La FDI a fait le pari d’être le seul parti à refuser de soutenir le gouvernement sortant d’unité nationale de Mario Draghi. En 2021, lorsque Mario Dragui, alors premier ministre, forme une grande coalition gouvernementale, Giorgia Meloni fait le choix de rester en dehors. Cela a permis à la FDI d’acquérir un statut d’outsider, qui a attiré de nombreux électeurs mécontents du gouvernement. « Le fait de ne pas être assimilée au pouvoir en place semble lui porter chance », analyse la spécialiste de l’Italie contemporaine Ludmila Acone. Selon Sofia Ventura, politologue à l’université de Bologne, la FDI « n’est pas vraiment perçue comme un parti post-fasciste mais plutôt comme un parti de protestation. » Pour faire leur choix dans les urnes, « la plupart de l’opinion publique italienne ne regarde pas l’aspect post-fasciste, mais plutôt l’aspect anti-système », analyse-t-elle sur le plateau du Journal International de TV5MONDE.

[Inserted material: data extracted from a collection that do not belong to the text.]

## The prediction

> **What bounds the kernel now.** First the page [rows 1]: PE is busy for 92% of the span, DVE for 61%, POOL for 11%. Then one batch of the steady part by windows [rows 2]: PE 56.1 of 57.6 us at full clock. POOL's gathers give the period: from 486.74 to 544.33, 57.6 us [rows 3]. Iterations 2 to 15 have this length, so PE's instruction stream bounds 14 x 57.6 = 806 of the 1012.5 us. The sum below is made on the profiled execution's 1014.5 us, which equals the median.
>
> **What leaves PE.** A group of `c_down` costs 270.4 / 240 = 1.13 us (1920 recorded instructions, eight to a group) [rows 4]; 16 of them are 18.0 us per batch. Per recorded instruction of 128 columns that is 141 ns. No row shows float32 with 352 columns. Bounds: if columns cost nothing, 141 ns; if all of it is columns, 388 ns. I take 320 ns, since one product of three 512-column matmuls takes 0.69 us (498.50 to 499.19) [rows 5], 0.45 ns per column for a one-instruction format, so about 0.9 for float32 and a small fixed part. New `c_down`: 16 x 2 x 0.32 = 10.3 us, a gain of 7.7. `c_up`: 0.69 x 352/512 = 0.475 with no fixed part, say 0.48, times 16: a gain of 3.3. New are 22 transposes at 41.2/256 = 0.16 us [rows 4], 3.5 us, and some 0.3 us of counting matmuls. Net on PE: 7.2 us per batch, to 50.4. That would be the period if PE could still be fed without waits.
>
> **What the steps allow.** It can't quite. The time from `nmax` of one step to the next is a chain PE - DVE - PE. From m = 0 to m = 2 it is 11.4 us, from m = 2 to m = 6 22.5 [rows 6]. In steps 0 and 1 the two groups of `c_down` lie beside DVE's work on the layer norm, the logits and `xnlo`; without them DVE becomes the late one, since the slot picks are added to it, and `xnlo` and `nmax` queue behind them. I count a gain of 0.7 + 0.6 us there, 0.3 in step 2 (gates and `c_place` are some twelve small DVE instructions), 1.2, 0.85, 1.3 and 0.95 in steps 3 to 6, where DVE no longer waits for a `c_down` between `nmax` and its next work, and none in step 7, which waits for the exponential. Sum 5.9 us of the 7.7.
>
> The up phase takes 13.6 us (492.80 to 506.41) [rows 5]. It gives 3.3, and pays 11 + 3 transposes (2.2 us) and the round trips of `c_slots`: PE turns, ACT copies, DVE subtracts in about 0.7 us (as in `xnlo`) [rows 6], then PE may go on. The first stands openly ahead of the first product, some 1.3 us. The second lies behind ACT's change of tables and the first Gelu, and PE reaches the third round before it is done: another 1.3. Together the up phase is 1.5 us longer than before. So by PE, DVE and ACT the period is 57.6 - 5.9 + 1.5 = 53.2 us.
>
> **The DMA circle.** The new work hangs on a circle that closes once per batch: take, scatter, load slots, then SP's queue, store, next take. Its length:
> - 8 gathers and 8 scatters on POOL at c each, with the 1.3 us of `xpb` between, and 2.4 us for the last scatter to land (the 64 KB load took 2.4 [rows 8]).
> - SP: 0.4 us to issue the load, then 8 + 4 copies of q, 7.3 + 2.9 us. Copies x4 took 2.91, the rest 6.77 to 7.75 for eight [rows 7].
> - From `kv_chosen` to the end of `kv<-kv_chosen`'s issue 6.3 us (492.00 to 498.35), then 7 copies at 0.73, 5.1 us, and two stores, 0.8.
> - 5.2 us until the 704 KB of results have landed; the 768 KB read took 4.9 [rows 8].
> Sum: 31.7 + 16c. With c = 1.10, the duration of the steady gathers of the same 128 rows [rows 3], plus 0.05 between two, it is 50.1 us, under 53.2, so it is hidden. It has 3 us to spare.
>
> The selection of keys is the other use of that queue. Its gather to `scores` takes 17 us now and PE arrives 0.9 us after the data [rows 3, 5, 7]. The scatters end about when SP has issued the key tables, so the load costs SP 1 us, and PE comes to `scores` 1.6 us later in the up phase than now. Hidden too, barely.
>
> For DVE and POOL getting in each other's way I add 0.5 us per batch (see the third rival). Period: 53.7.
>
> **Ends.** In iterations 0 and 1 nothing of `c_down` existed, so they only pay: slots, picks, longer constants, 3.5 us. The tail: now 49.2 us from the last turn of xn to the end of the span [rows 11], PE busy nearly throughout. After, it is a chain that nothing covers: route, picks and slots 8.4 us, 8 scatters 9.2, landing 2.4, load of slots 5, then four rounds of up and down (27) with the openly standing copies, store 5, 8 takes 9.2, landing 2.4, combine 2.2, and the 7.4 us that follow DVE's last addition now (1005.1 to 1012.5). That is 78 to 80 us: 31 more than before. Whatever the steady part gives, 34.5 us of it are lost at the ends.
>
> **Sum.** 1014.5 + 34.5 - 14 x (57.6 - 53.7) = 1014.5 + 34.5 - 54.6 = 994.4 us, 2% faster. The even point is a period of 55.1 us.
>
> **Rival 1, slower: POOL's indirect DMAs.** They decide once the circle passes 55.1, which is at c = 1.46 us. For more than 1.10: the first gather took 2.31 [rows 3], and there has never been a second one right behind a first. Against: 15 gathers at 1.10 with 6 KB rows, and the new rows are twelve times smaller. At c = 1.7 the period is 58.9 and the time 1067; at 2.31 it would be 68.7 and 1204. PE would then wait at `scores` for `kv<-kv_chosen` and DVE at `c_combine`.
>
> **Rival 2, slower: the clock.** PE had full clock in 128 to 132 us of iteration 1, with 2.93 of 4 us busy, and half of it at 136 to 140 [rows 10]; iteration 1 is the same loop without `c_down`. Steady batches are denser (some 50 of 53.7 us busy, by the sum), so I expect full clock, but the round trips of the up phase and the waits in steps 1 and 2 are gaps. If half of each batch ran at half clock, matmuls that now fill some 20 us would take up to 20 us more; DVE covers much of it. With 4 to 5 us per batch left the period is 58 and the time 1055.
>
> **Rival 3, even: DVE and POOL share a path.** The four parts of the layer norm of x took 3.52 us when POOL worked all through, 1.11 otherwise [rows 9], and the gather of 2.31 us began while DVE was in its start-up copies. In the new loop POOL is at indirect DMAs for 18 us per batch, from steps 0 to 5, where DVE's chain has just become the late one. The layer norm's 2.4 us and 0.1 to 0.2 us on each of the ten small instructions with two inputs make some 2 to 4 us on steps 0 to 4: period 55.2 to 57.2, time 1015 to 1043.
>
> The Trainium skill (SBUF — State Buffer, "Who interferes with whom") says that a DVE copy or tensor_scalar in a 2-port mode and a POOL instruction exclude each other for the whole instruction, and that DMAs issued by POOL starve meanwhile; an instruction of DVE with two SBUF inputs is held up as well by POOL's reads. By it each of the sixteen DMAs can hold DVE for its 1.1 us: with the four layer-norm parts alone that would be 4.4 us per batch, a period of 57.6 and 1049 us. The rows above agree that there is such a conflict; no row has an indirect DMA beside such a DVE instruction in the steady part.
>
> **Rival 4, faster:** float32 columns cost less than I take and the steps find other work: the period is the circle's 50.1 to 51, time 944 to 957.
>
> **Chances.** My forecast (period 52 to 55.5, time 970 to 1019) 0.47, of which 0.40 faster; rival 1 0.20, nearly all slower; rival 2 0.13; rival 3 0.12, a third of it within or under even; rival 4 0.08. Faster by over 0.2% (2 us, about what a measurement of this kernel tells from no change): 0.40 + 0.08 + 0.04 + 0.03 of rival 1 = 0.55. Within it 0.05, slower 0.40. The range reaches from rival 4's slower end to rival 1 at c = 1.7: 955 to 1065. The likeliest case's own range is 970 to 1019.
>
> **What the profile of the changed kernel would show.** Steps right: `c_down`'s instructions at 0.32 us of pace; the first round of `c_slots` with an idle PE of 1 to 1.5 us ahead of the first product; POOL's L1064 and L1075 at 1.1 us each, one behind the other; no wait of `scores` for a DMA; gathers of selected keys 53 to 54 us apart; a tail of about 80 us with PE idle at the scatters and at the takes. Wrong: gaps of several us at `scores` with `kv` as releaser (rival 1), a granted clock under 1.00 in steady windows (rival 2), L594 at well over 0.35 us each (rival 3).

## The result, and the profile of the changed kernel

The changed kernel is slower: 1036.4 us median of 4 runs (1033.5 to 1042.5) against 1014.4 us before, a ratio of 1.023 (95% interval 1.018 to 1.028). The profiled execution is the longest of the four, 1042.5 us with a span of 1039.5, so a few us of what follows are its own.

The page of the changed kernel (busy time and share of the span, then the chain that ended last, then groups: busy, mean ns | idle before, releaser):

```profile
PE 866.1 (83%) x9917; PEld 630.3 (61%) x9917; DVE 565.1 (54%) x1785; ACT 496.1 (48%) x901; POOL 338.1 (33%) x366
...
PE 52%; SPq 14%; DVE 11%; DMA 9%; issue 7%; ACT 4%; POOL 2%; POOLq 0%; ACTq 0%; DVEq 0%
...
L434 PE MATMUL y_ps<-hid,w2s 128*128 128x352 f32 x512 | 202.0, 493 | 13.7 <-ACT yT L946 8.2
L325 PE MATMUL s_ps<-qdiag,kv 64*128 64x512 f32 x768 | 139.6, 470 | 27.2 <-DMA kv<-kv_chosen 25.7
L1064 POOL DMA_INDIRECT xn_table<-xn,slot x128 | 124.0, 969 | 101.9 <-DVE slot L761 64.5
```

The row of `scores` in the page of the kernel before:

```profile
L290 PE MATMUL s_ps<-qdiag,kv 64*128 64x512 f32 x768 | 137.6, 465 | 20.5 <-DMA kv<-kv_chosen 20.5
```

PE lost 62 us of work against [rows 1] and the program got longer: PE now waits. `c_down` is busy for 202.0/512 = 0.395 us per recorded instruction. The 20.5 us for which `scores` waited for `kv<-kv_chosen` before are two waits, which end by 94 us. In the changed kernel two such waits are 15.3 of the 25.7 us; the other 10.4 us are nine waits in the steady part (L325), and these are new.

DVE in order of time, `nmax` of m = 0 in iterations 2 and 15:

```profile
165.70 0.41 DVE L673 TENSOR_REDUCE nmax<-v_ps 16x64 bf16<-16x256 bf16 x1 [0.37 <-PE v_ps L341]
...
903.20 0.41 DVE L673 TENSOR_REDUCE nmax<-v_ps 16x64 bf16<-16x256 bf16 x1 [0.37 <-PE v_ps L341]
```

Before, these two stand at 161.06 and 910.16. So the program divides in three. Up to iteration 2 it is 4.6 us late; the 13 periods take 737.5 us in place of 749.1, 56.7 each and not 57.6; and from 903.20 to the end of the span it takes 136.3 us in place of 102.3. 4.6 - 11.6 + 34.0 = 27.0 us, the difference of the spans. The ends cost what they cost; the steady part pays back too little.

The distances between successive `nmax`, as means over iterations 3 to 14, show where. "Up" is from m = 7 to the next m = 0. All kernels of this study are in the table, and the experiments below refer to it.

L’héritage de la résistance et de l’antifascisme porté par certains partis de gauche a un peu faibli.Ludmila Acone, spécialiste de l'Italie contemporaine
« D’un côté, les Italiens sont très perdus par rapport à la situation immédiate, à la fois économique énergétique et sociale », estime Ludmila Acone. Pour elle, cela montre aussi que « l’héritage de la résistance et de l’antifascisme porté par certains partis de gauche a un peu faibli. » Elle note que « les partis qui incarnent ces idées de résistance n’ont pas toujours été à la hauteur d’un point de vue économique et social et ont un peu déçu des électeurs qui auraient pu se rapprocher d’eux. »
D’un côté, il y a la perception d’une incapacité à gouverner et de l’autre, de vrais problèmes de société.Sofia Ventura, politologue à l'université de Bologne
Sofia Ventura considère que Giorgia Meloni « a su exploiter le malaise Italien pour en faire sa force. » La politologue explique que depuis la crise de 2008, « Il y’a un problème pour la classe moyenne : perte de travail, du niveau de salaire, les nouveaux boulots ne sont pas protégés par les syndicats… » et que tout cela créé un malaise, accentué par les crises plus récentes du Covid-19 et de l’inflation liée à la guerre en Ukraine.
Ainsi, « l’opinion publique est convaincue que ceux qui ont gouverné n’ont pas été capables de réagir de manière efficace à toutes ces crises. » « D’un côté, il y a la perception d’une incapacité à gouverner et de l’autre, de vrais problèmes de société », résume-t-elle.